Work instructions ->
Among the lines of the material, copy those that hold the string "NODES".

++++ Data to use

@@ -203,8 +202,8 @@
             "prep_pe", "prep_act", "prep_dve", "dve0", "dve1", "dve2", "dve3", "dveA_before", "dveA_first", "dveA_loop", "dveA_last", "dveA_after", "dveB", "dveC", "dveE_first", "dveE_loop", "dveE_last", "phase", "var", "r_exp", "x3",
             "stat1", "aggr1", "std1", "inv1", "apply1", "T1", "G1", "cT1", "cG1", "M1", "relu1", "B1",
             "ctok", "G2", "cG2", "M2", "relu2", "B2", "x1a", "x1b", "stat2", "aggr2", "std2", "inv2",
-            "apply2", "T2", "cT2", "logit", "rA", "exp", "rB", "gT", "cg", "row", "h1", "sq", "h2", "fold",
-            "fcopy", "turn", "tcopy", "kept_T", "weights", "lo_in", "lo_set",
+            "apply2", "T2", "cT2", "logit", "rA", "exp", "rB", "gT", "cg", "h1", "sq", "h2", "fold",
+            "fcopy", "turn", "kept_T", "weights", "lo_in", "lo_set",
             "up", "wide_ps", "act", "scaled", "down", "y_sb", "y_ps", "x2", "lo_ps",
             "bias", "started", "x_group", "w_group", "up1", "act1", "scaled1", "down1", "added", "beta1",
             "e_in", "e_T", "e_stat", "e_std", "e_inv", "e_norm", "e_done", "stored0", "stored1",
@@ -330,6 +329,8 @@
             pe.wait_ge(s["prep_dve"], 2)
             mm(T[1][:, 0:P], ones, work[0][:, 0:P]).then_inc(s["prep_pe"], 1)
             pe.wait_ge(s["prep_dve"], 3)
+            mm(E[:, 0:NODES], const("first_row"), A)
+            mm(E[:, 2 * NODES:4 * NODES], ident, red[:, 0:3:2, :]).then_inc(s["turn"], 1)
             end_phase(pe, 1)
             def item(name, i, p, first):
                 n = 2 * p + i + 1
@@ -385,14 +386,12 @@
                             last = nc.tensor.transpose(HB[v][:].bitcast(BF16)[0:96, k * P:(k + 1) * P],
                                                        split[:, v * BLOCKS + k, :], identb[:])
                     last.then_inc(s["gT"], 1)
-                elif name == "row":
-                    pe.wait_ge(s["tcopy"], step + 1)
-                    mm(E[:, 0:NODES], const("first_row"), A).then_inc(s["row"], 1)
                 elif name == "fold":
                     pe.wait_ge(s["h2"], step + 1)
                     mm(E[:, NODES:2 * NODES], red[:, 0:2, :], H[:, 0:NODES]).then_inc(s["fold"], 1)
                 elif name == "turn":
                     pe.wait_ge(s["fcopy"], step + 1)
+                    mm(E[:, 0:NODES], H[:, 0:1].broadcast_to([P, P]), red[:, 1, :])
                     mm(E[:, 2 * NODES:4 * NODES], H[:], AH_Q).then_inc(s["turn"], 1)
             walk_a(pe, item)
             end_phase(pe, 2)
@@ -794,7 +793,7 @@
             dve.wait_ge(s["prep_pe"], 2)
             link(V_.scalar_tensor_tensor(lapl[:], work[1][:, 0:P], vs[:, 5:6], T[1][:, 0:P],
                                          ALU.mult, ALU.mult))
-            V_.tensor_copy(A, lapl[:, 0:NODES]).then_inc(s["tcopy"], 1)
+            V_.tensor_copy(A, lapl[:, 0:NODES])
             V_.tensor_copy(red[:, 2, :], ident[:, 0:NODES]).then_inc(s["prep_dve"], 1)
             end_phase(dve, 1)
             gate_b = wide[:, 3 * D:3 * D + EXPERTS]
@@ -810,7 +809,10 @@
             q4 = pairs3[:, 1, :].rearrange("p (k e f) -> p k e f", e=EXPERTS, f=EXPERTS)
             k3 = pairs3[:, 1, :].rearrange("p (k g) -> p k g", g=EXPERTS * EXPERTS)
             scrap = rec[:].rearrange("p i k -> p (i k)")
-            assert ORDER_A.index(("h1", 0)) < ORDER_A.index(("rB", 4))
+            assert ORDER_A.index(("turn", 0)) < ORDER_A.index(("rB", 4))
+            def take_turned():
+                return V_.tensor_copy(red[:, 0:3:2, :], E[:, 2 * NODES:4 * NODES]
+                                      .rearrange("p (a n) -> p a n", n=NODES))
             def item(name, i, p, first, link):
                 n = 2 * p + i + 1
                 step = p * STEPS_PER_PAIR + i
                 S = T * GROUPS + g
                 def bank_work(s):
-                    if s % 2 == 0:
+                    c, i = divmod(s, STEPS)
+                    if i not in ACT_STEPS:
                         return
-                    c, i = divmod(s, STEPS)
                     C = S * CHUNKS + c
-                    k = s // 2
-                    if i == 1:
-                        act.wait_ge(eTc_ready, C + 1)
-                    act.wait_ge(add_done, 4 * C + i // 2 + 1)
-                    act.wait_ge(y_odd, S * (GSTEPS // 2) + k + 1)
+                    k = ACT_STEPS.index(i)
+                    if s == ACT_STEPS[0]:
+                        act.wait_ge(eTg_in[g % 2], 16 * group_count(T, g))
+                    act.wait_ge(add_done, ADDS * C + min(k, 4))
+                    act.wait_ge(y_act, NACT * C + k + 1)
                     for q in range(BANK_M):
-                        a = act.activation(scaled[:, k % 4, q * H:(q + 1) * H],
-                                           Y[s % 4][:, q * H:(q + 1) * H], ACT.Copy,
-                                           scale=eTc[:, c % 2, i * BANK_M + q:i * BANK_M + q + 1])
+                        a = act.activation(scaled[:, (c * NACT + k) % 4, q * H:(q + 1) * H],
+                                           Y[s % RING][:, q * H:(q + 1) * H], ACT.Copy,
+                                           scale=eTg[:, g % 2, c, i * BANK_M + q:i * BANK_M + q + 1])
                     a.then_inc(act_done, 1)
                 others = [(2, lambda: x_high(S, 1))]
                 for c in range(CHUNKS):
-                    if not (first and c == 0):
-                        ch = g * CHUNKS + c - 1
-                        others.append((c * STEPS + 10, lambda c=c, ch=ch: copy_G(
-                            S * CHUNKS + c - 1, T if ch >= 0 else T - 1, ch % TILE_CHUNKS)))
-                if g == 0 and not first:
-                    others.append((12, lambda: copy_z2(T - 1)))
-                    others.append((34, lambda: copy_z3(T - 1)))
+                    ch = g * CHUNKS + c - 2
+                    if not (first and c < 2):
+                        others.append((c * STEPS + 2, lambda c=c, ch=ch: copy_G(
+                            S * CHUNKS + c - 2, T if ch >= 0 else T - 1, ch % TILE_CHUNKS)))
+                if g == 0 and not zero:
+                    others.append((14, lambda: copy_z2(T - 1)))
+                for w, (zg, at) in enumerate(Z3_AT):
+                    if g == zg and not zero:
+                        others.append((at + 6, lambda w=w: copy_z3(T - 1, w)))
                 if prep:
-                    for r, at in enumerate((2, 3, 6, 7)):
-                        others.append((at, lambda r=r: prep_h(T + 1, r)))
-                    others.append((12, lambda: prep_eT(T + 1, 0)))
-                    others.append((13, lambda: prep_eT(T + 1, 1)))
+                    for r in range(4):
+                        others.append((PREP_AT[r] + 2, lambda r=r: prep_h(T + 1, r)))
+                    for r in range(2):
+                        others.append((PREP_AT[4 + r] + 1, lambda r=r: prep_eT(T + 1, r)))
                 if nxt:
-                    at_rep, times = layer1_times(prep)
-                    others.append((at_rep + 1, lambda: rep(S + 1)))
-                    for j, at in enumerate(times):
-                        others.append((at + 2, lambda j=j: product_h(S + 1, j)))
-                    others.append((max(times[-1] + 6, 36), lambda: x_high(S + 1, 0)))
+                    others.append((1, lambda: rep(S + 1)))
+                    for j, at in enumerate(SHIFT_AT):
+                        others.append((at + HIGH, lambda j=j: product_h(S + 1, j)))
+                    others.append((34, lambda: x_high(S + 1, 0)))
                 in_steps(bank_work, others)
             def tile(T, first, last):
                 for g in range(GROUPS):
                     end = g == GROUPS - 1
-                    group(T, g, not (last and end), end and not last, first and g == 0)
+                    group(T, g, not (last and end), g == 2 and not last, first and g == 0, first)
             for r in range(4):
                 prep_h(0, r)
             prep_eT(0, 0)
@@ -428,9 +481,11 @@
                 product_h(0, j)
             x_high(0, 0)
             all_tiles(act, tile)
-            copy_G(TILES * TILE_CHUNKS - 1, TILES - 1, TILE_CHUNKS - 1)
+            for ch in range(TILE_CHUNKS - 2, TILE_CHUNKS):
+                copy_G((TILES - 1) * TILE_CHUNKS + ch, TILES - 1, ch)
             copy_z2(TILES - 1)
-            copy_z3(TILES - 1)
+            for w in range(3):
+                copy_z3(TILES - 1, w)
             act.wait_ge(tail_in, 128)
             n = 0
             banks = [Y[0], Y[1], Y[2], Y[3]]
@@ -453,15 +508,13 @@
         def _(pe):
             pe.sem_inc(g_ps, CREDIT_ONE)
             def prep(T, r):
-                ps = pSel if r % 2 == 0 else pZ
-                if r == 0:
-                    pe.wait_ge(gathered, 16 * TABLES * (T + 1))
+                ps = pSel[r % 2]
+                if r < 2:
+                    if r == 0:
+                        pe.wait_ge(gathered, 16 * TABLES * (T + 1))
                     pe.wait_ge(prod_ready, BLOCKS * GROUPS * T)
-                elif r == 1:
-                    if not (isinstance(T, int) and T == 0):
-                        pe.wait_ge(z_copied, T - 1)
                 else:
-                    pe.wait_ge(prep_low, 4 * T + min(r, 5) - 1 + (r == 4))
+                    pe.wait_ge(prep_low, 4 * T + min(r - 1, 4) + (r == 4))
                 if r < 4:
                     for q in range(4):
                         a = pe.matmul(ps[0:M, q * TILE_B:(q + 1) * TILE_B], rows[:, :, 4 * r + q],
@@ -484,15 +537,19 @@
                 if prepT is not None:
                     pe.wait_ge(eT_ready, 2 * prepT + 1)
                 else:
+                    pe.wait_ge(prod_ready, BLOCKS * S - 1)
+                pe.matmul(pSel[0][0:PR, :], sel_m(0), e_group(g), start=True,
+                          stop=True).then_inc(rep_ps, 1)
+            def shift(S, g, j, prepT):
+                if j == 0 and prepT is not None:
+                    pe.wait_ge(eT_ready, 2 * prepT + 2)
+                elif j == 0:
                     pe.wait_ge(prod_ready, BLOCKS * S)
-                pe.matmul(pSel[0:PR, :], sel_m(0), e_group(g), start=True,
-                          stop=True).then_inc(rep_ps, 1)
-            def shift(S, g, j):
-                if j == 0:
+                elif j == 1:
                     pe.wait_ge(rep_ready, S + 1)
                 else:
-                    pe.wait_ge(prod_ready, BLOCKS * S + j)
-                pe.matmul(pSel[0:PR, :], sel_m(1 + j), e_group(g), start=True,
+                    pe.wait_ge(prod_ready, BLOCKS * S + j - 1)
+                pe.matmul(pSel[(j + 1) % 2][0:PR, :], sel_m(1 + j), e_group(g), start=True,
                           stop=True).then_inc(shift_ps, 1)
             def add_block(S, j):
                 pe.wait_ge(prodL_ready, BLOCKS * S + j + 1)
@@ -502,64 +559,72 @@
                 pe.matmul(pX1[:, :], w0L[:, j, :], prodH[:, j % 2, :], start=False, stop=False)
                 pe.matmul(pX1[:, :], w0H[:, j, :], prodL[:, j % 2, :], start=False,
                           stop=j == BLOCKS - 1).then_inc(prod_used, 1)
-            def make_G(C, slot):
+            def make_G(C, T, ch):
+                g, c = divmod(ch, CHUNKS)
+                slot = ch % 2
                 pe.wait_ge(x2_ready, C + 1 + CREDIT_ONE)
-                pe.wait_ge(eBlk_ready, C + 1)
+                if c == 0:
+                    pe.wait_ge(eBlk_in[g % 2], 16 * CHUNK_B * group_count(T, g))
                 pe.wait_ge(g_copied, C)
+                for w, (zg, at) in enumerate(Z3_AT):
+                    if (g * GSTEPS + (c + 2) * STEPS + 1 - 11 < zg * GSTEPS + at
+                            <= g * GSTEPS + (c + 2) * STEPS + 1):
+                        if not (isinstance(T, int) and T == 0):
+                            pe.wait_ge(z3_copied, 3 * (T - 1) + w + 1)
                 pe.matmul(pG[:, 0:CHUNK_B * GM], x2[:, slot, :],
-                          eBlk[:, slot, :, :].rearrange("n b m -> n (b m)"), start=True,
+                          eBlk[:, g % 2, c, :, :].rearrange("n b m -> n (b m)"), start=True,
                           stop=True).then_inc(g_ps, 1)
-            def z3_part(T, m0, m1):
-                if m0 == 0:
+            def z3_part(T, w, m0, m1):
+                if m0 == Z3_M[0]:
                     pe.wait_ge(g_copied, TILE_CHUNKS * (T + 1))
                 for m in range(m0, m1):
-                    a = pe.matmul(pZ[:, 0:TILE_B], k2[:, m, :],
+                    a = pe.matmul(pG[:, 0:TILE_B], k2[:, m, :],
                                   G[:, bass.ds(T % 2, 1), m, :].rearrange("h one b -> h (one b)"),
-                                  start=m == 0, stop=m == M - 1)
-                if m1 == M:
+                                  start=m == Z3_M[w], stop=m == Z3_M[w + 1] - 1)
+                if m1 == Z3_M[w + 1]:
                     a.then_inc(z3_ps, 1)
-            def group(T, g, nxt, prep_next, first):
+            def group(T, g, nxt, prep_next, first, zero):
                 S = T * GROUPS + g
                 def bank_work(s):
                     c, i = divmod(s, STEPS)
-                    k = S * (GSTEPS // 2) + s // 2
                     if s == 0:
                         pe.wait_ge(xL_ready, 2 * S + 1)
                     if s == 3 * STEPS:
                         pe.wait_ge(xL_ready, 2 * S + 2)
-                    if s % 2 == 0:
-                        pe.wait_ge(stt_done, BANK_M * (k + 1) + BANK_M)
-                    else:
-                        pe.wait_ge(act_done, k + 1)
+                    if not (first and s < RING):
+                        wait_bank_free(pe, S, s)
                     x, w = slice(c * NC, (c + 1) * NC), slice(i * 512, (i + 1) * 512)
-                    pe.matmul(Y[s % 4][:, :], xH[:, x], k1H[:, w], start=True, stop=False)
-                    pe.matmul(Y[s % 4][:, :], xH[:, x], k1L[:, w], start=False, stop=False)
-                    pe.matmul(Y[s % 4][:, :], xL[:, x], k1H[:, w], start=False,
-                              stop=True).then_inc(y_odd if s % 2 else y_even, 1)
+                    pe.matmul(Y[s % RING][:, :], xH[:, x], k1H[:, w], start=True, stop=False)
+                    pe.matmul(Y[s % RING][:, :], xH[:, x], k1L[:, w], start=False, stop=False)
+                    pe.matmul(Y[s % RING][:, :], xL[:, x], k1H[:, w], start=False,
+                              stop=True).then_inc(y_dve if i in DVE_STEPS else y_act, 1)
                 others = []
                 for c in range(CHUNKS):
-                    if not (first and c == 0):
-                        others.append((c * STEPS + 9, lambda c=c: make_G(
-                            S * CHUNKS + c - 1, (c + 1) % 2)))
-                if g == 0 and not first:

++++++++

Result of this task ->
+            mm(E[:, 0:NODES], const("first_row"), A)
+            mm(E[:, 2 * NODES:4 * NODES], ident, red[:, 0:3:2, :]).then_inc(s["turn"], 1)
-                    mm(E[:, 0:NODES], const("first_row"), A).then_inc(s["row"], 1)
                     mm(E[:, NODES:2 * NODES], red[:, 0:2, :], H[:, 0:NODES]).then_inc(s["fold"], 1)
+                    mm(E[:, 0:NODES], H[:, 0:1].broadcast_to([P, P]), red[:, 1, :])
                     mm(E[:, 2 * NODES:4 * NODES], H[:], AH_Q).then_inc(s["turn"], 1)
-            V_.tensor_copy(A, lapl[:, 0:NODES]).then_inc(s["tcopy"], 1)
+            V_.tensor_copy(A, lapl[:, 0:NODES])
             V_.tensor_copy(red[:, 2, :], ident[:, 0:NODES]).then_inc(s["prep_dve"], 1)
+                return V_.tensor_copy(red[:, 0:3:2, :], E[:, 2 * NODES:4 * NODES]
+                                      .rearrange("p (a n) -> p a n", n=NODES))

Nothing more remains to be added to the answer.